__WORK TASK__: Needed from the entries below: every line that holds the word "step".
== Segment start ==
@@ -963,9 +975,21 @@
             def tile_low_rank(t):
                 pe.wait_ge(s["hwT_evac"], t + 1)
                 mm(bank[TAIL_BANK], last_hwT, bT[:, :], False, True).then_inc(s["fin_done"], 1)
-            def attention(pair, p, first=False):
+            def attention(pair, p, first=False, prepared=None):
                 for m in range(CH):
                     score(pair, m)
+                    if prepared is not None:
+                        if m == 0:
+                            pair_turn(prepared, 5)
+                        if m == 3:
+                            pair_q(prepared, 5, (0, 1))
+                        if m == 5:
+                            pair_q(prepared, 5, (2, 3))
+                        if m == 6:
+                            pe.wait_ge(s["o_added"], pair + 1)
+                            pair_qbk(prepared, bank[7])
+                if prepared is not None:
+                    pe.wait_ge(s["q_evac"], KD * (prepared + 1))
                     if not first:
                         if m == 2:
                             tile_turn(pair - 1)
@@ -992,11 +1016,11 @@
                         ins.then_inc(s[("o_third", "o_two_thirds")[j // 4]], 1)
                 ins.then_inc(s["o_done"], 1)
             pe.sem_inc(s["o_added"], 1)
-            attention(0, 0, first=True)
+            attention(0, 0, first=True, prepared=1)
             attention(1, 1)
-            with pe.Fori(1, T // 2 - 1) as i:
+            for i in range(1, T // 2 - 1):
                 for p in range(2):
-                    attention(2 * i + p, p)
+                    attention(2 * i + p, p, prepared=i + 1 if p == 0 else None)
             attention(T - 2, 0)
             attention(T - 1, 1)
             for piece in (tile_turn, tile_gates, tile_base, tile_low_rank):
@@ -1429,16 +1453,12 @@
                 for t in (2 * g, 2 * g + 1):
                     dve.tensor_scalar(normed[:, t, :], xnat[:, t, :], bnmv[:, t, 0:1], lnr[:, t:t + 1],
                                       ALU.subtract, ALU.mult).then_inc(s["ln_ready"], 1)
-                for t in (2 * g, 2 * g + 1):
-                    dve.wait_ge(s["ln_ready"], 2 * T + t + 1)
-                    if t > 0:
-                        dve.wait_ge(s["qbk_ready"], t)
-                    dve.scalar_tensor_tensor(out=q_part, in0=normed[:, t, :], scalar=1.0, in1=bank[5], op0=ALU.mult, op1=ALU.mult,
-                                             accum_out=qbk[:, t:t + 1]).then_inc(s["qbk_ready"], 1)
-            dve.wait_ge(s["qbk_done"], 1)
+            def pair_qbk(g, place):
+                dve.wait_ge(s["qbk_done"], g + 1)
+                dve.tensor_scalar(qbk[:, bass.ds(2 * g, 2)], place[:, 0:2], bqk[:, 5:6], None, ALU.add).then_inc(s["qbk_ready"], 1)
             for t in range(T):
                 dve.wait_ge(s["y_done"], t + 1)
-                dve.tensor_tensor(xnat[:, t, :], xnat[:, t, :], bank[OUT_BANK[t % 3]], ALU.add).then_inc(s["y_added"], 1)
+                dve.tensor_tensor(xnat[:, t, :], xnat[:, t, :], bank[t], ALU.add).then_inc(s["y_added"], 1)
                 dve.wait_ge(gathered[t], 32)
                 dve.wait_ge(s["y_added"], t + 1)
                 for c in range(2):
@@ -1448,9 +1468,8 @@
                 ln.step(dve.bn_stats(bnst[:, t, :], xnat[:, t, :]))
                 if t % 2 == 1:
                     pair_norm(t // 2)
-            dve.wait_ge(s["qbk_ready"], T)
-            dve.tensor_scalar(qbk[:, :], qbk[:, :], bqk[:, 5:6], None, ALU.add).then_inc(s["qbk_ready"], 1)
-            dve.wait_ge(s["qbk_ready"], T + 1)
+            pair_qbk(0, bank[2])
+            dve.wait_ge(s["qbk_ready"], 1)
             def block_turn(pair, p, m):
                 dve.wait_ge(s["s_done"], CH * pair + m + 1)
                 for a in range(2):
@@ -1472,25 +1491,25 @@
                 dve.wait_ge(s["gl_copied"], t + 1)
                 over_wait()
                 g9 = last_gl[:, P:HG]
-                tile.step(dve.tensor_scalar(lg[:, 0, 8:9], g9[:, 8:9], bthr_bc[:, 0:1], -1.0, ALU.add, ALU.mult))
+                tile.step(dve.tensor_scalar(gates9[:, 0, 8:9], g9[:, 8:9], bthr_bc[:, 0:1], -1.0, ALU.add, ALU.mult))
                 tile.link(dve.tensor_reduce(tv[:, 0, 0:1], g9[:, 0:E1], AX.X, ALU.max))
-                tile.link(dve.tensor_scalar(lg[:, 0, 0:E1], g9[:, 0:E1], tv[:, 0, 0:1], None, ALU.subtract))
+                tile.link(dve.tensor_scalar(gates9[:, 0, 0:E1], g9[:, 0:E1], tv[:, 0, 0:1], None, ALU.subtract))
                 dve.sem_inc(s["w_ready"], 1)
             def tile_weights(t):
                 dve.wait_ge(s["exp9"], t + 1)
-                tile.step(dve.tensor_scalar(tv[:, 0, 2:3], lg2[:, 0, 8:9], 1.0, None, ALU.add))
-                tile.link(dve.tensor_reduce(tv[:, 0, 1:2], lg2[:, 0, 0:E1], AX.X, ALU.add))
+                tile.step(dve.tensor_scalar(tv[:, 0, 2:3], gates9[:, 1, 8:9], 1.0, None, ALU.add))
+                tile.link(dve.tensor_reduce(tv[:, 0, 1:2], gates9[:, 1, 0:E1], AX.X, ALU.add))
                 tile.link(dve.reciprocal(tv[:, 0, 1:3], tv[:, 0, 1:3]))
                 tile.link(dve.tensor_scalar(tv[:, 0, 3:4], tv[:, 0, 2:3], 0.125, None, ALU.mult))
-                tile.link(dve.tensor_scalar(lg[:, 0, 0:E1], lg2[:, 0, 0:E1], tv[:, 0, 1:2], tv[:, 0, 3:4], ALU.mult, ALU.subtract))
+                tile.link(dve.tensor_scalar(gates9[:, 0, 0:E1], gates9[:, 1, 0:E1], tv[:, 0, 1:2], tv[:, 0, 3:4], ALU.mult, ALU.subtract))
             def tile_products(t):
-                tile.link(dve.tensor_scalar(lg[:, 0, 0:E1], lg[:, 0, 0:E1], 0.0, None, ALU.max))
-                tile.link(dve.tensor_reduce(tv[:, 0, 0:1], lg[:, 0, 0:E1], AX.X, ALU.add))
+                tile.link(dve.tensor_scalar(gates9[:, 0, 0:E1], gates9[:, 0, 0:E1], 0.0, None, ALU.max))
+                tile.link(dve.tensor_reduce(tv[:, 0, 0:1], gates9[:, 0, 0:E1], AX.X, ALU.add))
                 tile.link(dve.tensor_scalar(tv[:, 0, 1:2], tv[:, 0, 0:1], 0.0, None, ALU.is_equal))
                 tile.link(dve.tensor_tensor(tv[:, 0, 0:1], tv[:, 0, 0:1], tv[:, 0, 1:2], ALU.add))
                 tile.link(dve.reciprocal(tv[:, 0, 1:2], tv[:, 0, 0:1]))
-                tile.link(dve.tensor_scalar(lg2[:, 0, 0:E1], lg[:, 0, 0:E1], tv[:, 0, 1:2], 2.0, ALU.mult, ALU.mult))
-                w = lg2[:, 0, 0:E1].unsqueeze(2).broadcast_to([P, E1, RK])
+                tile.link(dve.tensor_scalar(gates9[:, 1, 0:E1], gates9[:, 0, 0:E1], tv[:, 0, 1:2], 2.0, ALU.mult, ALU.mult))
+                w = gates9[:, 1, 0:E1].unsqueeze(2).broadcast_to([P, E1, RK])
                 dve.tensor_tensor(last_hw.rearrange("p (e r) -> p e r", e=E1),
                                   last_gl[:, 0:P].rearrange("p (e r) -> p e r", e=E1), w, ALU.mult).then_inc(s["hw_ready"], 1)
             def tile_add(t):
== Segment end ==
== Segment start ==
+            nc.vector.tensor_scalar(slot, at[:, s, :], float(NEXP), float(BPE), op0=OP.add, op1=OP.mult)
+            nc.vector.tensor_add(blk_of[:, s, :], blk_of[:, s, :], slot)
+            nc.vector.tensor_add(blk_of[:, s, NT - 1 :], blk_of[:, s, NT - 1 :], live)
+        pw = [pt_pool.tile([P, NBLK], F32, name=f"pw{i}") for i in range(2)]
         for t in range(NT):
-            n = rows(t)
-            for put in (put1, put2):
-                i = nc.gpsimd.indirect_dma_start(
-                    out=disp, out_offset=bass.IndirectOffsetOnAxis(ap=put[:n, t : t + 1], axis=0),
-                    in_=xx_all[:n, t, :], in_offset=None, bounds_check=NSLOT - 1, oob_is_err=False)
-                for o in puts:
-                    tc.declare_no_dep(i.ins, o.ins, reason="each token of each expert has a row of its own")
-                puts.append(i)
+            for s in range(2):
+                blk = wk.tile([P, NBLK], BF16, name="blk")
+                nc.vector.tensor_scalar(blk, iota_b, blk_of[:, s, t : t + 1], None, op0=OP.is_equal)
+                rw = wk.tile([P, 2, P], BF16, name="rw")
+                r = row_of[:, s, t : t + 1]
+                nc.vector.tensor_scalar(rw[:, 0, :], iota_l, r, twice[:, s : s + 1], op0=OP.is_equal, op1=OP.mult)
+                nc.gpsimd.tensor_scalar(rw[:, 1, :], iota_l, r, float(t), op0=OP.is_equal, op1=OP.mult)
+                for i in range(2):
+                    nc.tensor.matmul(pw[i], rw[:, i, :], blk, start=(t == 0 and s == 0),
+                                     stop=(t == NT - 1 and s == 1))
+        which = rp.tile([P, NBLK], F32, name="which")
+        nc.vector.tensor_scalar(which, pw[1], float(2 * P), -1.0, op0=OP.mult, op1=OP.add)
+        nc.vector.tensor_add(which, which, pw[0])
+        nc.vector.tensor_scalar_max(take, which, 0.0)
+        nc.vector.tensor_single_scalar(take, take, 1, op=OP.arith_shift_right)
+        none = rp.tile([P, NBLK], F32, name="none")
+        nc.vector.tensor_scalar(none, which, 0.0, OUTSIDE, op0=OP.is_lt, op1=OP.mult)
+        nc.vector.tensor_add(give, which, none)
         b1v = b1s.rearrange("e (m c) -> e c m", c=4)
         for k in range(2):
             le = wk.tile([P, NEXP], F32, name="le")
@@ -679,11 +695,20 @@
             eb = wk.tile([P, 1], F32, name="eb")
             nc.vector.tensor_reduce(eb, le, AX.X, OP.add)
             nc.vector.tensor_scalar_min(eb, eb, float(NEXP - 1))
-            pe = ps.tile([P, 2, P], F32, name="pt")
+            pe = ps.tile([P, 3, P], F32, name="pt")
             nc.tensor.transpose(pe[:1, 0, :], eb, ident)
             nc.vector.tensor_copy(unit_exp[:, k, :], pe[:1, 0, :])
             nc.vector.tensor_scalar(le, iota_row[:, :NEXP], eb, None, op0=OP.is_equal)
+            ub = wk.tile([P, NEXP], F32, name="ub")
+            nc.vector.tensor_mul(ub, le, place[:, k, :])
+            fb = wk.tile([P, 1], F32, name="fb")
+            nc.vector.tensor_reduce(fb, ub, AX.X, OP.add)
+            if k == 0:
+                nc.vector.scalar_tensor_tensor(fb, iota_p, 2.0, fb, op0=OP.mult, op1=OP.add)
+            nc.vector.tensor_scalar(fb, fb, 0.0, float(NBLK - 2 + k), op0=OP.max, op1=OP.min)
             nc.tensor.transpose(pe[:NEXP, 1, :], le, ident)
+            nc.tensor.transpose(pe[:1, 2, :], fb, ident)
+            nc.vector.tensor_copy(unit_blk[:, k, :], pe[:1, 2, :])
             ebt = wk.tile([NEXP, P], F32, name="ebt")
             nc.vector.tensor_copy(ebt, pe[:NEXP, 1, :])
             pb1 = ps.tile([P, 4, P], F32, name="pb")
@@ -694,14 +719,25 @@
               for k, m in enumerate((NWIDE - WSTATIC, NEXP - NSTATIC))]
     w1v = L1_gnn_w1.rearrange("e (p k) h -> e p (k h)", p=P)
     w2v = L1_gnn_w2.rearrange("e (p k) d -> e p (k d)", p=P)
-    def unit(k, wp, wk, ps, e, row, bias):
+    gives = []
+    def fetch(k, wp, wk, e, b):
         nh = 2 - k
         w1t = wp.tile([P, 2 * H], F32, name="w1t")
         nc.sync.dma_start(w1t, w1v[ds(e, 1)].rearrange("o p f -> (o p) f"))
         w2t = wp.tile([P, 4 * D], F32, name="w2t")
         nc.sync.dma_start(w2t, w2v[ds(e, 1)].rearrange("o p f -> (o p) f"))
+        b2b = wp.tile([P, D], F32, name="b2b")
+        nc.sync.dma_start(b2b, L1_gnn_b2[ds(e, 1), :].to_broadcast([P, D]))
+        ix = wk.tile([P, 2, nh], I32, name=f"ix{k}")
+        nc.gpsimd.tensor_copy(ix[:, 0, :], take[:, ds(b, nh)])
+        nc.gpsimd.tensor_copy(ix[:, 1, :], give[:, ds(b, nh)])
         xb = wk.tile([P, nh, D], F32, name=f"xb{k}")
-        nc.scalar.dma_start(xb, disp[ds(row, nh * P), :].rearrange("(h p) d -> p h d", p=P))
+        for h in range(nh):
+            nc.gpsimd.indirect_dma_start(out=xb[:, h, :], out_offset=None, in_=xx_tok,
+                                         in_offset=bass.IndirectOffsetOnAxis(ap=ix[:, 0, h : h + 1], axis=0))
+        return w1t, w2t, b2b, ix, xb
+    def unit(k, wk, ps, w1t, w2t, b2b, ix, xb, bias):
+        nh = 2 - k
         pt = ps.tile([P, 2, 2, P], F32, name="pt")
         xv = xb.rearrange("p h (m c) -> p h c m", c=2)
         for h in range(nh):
== Segment end ==
__YOUR SOLUTION__:
                 ln.step(dve.bn_stats(bnst[:, t, :], xnat[:, t, :]))
-                tile.step(dve.tensor_scalar(lg[:, 0, 8:9], g9[:, 8:9], bthr_bc[:, 0:1], -1.0, ALU.add, ALU.mult))
+                tile.step(dve.tensor_scalar(gates9[:, 0, 8:9], g9[:, 8:9], bthr_bc[:, 0:1], -1.0, ALU.add, ALU.mult))
-                tile.step(dve.tensor_scalar(tv[:, 0, 2:3], lg2[:, 0, 8:9], 1.0, None, ALU.add))
+                tile.step(dve.tensor_scalar(tv[:, 0, 2:3], gates9[:, 1, 8:9], 1.0, None, ALU.add))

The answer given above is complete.